═════ Provided data ═════

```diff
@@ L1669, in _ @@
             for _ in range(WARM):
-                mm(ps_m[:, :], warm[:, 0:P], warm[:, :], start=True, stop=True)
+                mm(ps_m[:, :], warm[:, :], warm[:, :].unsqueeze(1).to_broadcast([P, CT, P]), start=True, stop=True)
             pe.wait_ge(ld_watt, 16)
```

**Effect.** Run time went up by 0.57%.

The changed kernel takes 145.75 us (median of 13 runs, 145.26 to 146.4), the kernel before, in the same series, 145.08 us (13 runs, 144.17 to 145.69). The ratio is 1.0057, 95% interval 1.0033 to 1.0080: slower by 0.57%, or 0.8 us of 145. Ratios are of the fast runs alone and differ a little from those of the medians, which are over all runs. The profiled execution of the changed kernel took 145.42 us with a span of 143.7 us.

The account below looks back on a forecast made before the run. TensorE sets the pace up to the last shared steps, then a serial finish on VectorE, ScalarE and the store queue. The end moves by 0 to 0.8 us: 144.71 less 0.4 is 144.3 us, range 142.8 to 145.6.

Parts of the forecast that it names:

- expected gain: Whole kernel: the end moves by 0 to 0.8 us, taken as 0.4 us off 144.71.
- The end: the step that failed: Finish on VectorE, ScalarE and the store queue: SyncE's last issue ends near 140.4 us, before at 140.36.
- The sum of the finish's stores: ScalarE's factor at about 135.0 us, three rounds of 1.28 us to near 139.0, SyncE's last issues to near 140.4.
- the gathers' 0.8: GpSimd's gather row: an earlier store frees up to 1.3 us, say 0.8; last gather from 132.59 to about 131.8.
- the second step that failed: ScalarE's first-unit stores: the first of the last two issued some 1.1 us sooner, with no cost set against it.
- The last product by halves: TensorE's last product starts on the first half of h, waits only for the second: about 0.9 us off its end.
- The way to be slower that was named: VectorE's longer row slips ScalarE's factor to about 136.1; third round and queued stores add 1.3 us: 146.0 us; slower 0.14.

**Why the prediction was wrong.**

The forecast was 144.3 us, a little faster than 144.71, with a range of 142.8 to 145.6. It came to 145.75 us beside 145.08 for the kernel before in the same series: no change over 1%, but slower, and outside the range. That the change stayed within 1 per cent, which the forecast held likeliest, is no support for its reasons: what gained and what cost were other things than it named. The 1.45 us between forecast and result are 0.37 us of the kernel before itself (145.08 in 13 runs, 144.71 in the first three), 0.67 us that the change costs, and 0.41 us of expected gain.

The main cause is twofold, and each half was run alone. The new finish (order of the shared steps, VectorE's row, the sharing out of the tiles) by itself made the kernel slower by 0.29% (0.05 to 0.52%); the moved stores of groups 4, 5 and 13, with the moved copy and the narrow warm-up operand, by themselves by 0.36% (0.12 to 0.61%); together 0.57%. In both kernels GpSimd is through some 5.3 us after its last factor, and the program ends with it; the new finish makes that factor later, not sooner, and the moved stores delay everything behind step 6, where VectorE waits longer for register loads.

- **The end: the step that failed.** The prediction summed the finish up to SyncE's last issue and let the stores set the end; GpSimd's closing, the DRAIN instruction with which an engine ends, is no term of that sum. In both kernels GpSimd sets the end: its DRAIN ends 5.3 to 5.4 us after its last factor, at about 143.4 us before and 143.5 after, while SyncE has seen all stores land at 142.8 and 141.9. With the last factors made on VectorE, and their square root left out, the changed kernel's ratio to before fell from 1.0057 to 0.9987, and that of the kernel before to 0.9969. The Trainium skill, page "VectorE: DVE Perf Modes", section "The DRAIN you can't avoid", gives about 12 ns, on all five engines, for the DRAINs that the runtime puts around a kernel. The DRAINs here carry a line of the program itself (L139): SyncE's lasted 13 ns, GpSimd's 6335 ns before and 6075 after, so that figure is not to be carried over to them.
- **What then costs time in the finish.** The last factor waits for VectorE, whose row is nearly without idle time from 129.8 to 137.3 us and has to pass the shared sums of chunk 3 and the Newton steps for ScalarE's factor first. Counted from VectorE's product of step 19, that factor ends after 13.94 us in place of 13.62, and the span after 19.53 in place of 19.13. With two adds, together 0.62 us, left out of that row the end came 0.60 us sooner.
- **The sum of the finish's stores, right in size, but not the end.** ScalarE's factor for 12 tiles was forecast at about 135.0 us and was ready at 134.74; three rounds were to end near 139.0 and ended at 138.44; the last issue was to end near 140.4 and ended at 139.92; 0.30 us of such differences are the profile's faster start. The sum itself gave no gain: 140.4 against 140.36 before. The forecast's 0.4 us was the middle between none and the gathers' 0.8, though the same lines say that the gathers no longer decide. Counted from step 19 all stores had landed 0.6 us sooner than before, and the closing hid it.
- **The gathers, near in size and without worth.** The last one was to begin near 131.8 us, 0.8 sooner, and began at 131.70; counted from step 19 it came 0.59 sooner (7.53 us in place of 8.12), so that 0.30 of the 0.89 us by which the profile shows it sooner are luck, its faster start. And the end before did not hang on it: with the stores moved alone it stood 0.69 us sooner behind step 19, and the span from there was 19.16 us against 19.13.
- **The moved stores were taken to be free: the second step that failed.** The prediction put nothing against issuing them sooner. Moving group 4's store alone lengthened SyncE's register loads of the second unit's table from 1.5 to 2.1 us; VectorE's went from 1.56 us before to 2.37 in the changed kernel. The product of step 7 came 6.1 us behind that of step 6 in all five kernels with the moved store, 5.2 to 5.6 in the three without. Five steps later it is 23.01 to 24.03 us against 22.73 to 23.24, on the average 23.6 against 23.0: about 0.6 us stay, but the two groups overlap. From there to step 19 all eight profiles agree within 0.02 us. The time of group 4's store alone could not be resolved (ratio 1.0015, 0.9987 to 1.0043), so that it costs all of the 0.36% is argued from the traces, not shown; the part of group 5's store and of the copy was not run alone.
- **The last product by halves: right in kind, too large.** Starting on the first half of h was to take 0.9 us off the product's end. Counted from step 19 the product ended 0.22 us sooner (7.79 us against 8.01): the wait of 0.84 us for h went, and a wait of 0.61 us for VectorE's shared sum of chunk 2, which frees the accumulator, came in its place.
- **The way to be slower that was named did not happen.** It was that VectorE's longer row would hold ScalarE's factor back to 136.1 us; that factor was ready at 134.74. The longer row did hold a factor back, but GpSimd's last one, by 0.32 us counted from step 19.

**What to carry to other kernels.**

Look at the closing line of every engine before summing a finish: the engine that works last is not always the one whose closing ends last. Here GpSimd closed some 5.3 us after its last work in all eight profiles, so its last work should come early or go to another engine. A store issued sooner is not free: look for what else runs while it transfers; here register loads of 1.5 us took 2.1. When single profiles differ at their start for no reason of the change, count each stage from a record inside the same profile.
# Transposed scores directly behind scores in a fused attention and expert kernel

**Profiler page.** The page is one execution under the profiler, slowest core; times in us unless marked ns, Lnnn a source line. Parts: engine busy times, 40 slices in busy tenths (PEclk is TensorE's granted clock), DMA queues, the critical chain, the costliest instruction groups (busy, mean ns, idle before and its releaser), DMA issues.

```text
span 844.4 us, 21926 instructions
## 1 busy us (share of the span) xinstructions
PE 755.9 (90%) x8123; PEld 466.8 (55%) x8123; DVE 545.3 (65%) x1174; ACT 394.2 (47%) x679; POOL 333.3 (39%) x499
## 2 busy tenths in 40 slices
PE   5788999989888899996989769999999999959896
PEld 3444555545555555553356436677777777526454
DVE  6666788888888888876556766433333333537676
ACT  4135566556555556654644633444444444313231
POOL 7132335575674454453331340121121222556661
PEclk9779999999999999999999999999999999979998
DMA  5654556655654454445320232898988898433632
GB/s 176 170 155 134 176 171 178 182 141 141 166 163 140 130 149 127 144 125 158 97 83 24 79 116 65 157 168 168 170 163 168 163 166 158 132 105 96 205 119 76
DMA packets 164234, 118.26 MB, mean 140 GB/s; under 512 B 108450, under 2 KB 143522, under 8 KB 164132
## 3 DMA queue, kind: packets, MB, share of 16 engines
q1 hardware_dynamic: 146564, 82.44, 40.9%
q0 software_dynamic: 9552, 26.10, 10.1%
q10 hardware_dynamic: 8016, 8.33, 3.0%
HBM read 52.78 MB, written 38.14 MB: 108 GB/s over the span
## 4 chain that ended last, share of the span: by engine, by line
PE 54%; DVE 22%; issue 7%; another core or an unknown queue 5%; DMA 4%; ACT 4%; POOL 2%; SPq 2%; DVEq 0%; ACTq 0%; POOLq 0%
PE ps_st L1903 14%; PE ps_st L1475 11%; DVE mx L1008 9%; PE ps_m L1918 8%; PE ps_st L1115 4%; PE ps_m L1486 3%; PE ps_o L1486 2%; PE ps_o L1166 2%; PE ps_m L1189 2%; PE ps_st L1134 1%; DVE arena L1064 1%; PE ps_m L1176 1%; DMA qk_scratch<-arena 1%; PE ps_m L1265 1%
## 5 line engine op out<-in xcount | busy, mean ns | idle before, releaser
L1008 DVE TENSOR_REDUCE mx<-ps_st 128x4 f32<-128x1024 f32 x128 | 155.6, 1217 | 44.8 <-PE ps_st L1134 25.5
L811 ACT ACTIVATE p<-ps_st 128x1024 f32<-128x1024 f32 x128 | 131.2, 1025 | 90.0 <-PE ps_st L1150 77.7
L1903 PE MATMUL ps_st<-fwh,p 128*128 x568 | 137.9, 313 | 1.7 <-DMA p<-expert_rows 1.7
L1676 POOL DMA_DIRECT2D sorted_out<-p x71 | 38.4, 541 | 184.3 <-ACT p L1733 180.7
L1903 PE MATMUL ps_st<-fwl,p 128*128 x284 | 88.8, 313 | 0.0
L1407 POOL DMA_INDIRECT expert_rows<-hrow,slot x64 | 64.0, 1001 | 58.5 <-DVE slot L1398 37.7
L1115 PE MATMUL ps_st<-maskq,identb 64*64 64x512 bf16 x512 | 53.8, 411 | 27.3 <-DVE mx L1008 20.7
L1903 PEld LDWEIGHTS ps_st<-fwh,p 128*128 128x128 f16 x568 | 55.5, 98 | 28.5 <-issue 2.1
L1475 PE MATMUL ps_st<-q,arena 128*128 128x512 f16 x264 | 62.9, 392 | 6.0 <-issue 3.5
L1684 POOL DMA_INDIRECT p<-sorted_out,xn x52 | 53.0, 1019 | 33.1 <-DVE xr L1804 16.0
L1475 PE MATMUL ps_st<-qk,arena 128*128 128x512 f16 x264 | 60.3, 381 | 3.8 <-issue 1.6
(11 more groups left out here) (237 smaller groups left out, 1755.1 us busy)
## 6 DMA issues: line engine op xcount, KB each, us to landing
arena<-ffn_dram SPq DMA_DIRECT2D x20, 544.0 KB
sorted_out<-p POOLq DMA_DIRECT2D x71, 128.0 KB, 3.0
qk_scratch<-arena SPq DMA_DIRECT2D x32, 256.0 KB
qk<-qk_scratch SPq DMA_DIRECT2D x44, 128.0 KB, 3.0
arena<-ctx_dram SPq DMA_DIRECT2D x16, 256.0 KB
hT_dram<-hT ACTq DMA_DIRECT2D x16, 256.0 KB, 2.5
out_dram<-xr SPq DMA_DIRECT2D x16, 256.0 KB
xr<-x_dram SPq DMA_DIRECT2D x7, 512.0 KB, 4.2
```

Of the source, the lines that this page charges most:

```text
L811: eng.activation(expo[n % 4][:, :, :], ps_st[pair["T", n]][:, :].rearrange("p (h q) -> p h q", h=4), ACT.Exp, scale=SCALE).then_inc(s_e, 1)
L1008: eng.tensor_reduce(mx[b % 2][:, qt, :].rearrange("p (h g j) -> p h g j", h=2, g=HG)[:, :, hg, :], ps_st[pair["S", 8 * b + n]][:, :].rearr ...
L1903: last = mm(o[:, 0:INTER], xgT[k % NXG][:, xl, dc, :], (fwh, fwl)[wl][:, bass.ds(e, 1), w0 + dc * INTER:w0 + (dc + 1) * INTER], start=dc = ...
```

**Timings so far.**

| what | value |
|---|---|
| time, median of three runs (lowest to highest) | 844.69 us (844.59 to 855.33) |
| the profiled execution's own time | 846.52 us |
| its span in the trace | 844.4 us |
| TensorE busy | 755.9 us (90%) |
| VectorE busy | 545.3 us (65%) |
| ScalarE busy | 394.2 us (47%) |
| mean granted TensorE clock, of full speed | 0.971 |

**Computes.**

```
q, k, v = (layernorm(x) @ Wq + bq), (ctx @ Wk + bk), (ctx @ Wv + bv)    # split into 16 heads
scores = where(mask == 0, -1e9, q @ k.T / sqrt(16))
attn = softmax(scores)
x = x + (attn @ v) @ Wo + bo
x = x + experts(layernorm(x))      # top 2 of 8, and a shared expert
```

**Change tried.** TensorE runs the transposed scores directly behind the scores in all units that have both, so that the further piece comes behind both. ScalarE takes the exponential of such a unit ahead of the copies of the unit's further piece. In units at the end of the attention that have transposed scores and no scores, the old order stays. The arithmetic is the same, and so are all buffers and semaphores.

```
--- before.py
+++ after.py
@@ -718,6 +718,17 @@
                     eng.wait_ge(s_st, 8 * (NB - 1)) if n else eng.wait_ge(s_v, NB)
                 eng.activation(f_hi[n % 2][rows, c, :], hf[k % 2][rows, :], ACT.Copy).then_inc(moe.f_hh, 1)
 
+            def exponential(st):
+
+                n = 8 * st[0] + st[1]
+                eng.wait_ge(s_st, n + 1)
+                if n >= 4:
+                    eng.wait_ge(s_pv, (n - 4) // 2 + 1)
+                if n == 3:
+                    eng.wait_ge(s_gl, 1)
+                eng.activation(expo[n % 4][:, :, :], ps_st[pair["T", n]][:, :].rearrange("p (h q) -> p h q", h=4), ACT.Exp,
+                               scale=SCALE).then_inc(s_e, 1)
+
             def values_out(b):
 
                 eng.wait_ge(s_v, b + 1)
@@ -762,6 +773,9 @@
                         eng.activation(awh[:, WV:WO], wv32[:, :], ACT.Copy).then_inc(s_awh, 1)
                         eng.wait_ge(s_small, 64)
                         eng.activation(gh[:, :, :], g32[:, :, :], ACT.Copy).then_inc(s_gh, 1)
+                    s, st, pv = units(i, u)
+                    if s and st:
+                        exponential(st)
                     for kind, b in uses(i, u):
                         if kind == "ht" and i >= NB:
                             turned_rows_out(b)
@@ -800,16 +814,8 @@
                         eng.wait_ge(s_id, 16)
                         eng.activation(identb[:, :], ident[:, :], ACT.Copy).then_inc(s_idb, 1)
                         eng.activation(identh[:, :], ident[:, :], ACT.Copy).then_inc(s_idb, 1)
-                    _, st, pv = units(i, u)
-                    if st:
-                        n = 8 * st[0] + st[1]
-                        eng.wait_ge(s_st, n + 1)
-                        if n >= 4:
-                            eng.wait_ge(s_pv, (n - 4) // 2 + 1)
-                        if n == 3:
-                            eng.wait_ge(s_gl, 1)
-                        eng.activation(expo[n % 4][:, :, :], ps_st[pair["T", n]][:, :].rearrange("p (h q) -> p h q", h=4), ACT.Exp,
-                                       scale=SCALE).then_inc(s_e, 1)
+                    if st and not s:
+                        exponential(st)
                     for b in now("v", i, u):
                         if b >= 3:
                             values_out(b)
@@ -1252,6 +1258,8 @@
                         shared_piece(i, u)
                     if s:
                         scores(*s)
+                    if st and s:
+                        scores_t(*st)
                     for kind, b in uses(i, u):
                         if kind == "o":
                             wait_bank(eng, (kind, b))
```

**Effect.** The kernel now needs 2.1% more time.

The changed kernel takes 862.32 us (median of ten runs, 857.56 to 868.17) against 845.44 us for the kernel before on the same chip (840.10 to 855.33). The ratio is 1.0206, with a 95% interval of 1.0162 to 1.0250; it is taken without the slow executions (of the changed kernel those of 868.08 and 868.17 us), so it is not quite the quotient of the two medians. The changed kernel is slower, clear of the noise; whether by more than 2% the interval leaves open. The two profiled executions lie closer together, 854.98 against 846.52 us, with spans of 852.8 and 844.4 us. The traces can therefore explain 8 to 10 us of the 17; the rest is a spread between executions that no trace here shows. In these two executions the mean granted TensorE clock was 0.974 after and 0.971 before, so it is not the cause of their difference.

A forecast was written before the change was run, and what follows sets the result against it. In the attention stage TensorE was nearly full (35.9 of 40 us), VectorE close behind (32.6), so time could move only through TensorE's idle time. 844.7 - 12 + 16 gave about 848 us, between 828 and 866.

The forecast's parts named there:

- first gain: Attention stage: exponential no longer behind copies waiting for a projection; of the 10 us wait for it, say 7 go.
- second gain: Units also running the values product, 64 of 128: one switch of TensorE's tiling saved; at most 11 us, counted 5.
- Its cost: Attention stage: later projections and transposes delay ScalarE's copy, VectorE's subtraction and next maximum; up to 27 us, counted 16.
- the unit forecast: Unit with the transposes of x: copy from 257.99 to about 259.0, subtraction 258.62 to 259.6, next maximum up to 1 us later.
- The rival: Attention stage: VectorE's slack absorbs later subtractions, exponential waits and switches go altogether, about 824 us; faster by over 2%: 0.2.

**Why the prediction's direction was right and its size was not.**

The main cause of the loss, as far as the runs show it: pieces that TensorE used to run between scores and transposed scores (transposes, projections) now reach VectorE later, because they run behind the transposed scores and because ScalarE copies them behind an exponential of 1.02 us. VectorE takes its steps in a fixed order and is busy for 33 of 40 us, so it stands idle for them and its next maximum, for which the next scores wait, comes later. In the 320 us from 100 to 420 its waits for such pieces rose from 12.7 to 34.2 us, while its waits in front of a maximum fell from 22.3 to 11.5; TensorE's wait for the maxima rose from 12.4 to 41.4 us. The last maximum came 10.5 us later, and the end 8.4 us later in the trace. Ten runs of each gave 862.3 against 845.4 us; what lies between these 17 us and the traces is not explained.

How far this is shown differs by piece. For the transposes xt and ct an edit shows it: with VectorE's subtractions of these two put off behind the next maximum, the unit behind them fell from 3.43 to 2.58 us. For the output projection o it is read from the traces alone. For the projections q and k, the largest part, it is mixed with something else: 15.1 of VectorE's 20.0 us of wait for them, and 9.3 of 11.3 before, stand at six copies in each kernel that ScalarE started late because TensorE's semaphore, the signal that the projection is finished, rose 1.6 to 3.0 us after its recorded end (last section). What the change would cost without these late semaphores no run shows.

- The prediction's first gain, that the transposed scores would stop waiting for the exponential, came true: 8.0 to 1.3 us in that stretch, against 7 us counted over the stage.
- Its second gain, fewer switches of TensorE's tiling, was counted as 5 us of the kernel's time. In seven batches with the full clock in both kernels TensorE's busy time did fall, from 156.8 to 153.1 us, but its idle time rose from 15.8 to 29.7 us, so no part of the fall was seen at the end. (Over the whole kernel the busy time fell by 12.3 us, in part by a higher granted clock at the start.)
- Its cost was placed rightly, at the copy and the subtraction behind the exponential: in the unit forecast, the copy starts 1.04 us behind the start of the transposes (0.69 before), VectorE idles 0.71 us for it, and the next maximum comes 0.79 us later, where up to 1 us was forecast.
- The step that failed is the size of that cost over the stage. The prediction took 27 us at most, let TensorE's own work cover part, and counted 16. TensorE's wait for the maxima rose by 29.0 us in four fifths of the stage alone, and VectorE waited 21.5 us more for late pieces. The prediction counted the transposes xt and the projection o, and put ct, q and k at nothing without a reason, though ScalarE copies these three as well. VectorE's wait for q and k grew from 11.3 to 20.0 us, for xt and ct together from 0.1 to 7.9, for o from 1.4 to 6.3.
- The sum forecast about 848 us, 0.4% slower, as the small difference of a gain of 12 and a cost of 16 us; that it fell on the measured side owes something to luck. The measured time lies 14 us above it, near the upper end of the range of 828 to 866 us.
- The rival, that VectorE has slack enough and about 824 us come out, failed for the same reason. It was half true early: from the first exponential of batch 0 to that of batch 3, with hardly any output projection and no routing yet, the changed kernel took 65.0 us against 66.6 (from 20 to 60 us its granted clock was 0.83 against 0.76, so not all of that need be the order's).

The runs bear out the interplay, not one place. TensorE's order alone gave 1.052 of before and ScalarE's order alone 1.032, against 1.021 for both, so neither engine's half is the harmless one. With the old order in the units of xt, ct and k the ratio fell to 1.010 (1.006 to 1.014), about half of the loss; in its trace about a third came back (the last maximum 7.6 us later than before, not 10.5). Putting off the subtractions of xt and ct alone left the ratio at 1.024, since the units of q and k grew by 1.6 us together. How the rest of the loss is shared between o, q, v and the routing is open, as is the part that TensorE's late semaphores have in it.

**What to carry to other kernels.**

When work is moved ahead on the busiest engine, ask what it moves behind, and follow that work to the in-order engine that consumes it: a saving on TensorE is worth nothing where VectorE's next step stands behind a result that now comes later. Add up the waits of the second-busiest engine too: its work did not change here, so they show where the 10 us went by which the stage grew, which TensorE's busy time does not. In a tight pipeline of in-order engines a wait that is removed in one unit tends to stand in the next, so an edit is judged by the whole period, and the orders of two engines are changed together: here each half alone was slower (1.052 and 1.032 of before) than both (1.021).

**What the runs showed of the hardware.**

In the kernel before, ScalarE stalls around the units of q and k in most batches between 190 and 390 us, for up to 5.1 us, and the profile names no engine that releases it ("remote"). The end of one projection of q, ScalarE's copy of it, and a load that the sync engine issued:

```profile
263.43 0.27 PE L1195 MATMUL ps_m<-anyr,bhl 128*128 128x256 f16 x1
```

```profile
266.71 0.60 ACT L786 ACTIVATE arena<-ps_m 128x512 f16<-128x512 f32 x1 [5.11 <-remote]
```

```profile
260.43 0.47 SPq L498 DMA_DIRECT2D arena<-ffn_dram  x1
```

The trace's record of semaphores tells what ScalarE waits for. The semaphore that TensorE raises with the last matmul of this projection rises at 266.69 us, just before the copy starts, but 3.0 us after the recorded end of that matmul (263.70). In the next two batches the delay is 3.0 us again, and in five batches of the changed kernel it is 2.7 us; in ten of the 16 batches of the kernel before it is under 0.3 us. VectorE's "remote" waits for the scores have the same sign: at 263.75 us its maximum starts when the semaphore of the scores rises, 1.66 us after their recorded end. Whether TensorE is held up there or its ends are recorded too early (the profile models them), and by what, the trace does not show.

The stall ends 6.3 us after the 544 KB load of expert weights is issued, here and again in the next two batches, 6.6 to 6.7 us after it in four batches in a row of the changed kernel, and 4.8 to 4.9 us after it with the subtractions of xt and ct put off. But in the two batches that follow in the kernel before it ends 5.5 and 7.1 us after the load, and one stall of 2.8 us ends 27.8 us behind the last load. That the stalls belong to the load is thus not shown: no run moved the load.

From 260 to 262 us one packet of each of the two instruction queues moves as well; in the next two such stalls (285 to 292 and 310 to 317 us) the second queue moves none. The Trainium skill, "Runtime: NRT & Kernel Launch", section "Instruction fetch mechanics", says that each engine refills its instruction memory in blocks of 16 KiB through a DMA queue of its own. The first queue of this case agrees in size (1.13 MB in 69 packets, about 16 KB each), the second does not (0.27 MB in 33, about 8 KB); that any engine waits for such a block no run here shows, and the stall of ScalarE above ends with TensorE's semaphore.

═════

● Task instructions
All lines from the beginning of the entries through the line marked "- The last product" are to be output exactly; nothing else belongs in the answer.

● Answer
```diff
@@ L1669, in _ @@
             for _ in range(WARM):
-                mm(ps_m[:, :], warm[:, 0:P], warm[:, :], start=True, stop=True)
+                mm(ps_m[:, :], warm[:, :], warm[:, :].unsqueeze(1).to_broadcast([P, CT, P]), start=True, stop=True)
             pe.wait_ge(ld_watt, 16)
```

**Effect.** Run time went up by 0.57%.

The changed kernel takes 145.75 us (median of 13 runs, 145.26 to 146.4), the kernel before, in the same series, 145.08 us (13 runs, 144.17 to 145.69). The ratio is 1.0057, 95% interval 1.0033 to 1.0080: slower by 0.57%, or 0.8 us of 145. Ratios are of the fast runs alone and differ a little from those of the medians, which are over all runs. The profiled execution of the changed kernel took 145.42 us with a span of 143.7 us.

The account below looks back on a forecast made before the run. TensorE sets the pace up to the last shared steps, then a serial finish on VectorE, ScalarE and the store queue. The end moves by 0 to 0.8 us: 144.71 less 0.4 is 144.3 us, range 142.8 to 145.6.

Parts of the forecast that it names:

- expected gain: Whole kernel: the end moves by 0 to 0.8 us, taken as 0.4 us off 144.71.
- The end: the step that failed: Finish on VectorE, ScalarE and the store queue: SyncE's last issue ends near 140.4 us, before at 140.36.
- The sum of the finish's stores: ScalarE's factor at about 135.0 us, three rounds of 1.28 us to near 139.0, SyncE's last issues to near 140.4.
- the gathers' 0.8: GpSimd's gather row: an earlier store frees up to 1.3 us, say 0.8; last gather from 132.59 to about 131.8.
- the second step that failed: ScalarE's first-unit stores: the first of the last two issued some 1.1 us sooner, with no cost set against it.
- The last product by halves: TensorE's last product starts on the first half of h, waits only for the second: about 0.9 us off its end.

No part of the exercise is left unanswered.